Murin IL-22 raportörünü oluşturmak için, aynı zamanda pozitif bir seçim markörü ve bir kloramfenikol antibiyotik direnç geni içeren IL-22 çekirgesini taşıyan bakteriyel bir yapay kromozomu modifiye etmek için transgen yeniden birleştirme kullanıldı. tdToma'yı ekson1'e soktuktan sonra, sinyal peptit dizisi bozuldu, tdTomato raportörünü IL-22 eksprese eden hücrelerin içine hapsetti ve akış sitometrisi ile tespit edilmelerini ve izolasyonlarını sağladı. IL-22 raportörlerinin doğruluğunu test etmek için, in vitro olarak üretilen splenositler, hem akış sitometrisi hem de floresan mikroskobu ile görülebilen IL-22 tdTomato ekspresyonu ile Th22 veya nötr koşullar altında kültürlenebilir.

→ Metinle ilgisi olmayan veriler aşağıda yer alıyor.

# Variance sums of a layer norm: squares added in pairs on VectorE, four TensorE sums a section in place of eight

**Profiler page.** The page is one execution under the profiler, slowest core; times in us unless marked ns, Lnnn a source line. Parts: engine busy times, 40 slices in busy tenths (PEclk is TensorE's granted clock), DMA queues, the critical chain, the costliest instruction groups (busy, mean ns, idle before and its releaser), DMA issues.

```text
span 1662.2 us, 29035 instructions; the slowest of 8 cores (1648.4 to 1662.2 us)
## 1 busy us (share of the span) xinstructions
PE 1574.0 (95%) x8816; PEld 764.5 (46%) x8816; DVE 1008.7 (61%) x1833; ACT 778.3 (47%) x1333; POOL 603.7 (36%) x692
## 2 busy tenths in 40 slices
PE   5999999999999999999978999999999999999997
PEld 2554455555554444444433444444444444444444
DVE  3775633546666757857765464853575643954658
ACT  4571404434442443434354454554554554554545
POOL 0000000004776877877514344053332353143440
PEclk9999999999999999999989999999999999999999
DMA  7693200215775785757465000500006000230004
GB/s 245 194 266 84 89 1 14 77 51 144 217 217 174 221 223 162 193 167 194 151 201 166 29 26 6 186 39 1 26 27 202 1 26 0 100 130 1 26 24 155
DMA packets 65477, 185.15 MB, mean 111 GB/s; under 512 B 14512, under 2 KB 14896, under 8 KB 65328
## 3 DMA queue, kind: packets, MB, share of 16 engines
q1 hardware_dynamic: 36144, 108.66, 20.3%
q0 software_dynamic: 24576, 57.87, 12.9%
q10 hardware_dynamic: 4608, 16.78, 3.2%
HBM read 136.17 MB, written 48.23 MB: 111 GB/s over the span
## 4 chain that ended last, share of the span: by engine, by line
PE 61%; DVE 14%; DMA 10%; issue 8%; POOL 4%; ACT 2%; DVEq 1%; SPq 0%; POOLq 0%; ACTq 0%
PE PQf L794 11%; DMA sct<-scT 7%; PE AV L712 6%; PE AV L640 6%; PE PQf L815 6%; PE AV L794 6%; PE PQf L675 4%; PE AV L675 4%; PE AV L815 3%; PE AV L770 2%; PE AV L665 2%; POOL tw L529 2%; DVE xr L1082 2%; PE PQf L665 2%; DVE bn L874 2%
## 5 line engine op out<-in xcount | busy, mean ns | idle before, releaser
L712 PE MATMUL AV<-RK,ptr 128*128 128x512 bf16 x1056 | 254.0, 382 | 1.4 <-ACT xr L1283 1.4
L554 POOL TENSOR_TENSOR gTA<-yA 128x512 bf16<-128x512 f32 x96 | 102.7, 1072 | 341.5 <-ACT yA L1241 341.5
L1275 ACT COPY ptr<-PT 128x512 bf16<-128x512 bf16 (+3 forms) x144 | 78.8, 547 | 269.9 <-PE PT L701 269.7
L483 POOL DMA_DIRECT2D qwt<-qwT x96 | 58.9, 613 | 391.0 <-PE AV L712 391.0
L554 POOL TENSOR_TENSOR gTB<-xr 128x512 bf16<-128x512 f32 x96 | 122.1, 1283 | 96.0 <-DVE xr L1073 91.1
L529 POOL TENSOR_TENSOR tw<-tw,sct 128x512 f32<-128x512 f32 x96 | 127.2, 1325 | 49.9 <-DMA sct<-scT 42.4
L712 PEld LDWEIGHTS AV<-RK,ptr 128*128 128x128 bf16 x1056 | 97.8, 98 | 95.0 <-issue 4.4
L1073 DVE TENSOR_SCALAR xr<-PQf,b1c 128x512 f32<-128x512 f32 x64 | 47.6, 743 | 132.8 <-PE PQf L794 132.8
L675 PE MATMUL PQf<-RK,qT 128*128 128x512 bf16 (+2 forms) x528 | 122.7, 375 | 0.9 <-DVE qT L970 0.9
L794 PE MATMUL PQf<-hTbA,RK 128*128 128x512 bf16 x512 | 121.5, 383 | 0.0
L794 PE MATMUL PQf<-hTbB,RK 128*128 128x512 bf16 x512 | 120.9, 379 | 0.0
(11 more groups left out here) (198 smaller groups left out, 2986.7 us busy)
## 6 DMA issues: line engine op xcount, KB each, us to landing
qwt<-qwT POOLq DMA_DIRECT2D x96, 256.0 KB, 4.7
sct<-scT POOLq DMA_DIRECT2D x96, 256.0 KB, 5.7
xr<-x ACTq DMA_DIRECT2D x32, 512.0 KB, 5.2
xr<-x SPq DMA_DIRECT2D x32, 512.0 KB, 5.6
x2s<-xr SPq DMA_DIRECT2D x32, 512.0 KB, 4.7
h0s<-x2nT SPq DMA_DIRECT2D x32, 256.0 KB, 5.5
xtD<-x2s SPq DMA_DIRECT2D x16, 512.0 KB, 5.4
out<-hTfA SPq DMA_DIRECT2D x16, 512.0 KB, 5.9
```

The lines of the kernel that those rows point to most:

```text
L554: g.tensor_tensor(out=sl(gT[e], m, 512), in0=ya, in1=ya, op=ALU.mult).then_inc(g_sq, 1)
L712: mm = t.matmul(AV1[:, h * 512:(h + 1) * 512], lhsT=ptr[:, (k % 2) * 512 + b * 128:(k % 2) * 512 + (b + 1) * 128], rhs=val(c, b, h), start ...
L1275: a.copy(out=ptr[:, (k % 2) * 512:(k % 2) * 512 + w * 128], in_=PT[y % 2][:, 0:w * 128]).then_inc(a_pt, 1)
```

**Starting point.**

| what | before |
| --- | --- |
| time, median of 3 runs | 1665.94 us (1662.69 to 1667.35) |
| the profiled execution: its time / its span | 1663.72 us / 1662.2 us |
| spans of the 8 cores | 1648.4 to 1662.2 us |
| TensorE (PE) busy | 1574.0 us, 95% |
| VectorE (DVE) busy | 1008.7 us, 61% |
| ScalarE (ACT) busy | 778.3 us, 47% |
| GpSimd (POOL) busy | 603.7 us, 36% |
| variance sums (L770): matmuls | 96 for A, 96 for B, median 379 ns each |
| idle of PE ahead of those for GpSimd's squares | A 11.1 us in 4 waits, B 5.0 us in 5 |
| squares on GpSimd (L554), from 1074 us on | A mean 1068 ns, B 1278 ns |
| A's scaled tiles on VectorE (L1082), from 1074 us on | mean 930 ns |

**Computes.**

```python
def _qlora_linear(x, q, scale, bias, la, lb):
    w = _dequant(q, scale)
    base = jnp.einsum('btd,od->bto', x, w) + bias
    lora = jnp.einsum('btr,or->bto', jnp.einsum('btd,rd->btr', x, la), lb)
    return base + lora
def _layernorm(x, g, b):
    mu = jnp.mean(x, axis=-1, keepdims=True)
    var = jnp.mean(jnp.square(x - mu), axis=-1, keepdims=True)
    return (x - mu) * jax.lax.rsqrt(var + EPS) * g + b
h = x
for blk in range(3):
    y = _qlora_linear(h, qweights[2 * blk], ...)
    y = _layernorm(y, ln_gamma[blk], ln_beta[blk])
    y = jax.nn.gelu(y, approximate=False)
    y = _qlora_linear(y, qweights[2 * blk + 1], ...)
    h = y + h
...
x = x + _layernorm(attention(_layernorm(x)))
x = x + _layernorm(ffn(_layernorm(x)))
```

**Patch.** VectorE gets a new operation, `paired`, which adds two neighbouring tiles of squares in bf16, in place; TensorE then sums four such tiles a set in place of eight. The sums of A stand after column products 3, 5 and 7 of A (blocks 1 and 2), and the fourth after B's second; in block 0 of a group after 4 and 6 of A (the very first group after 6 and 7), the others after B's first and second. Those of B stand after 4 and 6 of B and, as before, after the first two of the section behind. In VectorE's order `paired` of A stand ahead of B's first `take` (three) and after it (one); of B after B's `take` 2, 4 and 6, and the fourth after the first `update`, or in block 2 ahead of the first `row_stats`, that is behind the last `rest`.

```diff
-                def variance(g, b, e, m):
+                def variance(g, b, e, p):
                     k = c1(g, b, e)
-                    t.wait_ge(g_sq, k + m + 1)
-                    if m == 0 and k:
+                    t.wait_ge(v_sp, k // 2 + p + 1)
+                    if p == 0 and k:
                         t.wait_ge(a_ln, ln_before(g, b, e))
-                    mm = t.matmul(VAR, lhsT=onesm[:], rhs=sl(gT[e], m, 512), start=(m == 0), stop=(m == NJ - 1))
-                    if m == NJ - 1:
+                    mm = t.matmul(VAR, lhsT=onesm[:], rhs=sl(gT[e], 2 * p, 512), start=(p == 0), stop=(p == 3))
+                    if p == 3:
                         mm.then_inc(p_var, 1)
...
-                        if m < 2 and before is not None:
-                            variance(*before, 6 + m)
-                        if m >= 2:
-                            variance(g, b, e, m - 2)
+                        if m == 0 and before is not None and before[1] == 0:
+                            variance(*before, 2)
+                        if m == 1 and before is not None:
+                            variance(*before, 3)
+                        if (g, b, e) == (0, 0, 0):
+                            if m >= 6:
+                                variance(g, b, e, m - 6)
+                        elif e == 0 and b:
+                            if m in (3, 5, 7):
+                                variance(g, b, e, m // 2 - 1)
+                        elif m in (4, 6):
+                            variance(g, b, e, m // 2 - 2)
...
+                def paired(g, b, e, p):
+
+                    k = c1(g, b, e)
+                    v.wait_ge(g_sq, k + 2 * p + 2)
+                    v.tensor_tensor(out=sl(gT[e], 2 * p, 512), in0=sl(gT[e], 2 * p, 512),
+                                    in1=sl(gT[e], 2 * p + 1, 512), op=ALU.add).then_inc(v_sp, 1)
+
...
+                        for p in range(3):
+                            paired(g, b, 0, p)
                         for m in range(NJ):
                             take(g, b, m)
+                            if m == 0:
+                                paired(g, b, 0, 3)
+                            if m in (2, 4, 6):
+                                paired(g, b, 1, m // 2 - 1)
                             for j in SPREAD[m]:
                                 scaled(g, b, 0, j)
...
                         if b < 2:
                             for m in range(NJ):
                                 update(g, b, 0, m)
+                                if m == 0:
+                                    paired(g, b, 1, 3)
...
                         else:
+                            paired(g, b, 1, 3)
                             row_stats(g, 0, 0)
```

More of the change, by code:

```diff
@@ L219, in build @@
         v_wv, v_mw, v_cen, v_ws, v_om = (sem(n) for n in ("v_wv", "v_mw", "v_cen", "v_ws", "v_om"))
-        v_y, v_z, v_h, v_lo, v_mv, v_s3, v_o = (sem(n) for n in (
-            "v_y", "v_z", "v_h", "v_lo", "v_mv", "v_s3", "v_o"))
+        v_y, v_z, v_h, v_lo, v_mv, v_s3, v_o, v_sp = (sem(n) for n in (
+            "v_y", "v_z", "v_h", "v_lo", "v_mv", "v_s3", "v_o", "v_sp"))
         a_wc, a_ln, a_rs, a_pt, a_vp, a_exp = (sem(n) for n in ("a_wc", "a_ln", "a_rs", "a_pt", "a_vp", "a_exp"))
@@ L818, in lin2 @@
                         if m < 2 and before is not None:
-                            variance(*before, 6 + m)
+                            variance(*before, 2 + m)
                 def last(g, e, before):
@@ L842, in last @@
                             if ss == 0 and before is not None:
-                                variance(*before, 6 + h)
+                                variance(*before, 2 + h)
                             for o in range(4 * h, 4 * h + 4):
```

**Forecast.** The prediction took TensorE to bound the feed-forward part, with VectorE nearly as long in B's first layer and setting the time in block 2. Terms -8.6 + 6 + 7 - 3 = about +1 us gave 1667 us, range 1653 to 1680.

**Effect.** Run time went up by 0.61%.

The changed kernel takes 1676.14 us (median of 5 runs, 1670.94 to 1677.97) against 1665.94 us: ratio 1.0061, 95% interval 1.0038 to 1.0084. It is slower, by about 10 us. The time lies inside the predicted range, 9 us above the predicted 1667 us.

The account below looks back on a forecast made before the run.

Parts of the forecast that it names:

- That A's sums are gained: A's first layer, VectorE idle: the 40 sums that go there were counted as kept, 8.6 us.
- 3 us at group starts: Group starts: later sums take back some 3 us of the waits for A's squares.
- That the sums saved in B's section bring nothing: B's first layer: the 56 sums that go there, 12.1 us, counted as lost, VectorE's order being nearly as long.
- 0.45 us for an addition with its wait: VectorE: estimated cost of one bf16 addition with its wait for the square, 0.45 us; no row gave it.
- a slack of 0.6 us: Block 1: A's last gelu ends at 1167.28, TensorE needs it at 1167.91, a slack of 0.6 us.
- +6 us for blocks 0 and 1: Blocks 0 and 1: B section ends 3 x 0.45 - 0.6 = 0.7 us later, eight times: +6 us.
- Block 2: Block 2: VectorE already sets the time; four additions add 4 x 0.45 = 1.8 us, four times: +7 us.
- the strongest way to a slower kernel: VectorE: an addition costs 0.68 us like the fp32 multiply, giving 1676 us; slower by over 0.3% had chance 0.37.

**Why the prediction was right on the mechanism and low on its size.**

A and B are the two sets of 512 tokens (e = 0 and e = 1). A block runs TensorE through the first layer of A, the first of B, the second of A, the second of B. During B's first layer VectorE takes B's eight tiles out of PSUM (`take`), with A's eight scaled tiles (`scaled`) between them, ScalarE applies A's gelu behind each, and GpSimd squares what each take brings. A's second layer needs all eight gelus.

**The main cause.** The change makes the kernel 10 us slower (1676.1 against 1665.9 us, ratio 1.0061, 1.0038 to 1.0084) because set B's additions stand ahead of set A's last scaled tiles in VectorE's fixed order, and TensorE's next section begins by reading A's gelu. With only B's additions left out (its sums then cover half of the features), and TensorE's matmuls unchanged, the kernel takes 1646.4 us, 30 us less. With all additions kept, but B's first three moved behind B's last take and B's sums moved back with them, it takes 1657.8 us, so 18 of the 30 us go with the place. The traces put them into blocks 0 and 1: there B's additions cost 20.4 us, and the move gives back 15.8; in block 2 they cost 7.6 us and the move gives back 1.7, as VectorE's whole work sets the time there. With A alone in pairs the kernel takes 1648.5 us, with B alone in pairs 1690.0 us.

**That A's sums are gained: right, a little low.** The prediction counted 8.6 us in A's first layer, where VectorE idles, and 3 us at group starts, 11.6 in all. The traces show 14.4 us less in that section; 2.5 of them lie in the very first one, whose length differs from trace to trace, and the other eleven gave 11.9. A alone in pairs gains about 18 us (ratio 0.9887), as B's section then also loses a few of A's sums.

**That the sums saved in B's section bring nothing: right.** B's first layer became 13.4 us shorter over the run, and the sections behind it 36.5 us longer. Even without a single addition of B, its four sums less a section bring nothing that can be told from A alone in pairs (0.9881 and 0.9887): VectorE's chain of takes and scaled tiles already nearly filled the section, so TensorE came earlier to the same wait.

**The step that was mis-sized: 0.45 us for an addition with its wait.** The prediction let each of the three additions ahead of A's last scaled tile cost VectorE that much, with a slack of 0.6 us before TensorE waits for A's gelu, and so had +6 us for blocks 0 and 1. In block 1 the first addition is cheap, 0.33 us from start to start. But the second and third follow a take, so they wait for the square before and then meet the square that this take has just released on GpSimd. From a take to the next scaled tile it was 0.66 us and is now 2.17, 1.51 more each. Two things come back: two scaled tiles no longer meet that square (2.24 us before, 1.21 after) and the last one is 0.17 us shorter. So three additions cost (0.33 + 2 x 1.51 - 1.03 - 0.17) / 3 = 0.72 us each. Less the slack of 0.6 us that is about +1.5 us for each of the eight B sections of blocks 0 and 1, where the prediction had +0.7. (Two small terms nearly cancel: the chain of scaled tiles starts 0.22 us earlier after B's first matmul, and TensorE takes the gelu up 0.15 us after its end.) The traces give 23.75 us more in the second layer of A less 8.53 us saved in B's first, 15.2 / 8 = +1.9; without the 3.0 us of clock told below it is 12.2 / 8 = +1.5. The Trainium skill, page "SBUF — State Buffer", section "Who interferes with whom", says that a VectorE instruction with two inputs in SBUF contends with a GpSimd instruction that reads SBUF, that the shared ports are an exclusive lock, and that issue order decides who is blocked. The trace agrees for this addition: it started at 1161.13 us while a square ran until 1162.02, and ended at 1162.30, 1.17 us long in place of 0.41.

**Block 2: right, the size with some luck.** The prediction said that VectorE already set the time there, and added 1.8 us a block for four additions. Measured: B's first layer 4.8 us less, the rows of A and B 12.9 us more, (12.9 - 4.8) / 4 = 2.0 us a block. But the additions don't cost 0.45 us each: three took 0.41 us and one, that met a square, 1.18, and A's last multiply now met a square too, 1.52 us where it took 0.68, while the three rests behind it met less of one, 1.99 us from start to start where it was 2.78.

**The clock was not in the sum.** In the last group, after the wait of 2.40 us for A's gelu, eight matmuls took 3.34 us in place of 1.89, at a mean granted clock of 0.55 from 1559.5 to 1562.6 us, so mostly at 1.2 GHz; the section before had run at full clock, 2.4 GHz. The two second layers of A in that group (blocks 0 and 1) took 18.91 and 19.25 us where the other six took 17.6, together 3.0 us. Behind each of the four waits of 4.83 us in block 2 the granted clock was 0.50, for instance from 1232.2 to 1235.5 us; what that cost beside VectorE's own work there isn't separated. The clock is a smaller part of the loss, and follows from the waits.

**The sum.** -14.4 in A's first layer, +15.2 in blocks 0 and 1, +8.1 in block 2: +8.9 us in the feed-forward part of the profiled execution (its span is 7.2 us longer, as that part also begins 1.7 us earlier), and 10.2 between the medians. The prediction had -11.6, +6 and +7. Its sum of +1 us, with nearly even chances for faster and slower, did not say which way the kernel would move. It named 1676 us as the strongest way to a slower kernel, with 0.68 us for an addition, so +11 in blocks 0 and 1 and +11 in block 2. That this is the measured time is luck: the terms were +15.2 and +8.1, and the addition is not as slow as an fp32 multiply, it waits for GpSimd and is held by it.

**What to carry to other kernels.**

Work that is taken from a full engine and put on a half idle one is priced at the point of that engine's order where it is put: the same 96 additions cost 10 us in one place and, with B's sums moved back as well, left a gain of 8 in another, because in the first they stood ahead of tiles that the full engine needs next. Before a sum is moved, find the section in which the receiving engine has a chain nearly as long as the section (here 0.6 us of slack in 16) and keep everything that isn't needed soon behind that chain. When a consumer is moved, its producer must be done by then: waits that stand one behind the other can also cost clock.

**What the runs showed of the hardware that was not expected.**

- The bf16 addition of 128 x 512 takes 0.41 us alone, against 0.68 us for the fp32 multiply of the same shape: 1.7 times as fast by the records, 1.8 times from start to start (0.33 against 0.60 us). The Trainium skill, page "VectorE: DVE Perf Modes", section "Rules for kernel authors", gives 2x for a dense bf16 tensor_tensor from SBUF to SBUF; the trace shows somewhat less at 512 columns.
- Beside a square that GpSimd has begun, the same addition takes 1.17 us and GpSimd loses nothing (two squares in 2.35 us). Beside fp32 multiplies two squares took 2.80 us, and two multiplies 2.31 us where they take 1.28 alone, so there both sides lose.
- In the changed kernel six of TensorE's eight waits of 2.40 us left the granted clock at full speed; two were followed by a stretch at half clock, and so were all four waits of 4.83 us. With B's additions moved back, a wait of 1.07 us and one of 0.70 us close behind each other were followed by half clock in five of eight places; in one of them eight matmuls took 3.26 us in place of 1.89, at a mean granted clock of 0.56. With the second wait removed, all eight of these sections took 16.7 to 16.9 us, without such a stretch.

İn vivo, IL-22 raportörleri, homeostatik koşullar altında farklı fare dokularında tespit edildi, sinyalin çoğu bağırsaktan gelen lamina propria hücrelerinde gözlendi, ancak aksiller lenf nodu, dalak veya timusta gözlenmedi. Raportör CD4 pozitif CD45RB yüksek T hücrelerinin RAG1 nakavt farelere aktarılmasıyla indüklenen bir fare kolit modelinde, tdTomato raportörleri ilk olarak mezenterik lenf düğümlerinde görselleştirilir, ancak nihai birikimleri distal ince bağırsak ve kolon dokularının lamina propriasında görülür. Bu prosedürü denerken, doğru BAC klonunu seçmeyi unutmamak önemlidir.

Bu prosedürü takiben, IL-22'nin konak savunması ve doku onarımındaki rolü hakkında ek soruları yanıtlamak için bu raportör fare kullanılarak akciğer veya cilt enfeksiyonu modellerinin oluşturulması gibi diğer yöntemler gerçekleştirilebilir. Geliştirildikten sonra, bu teknik, immünoloji alanındaki araştırmacıların, bunun gibi bir fare modeli kullanarak düşük bir ifade gösteren salgılanan proteinlerin işlevini keşfetmelerinin yolunu açtı. Bu videoyu izledikten sonra, transgenik bir raportör farenin nasıl oluşturulacağını ve IL-22 raportör genlerinin in vitro ve in vivo olarak nasıl tanımlanacağını iyi anlamış olmalısınız.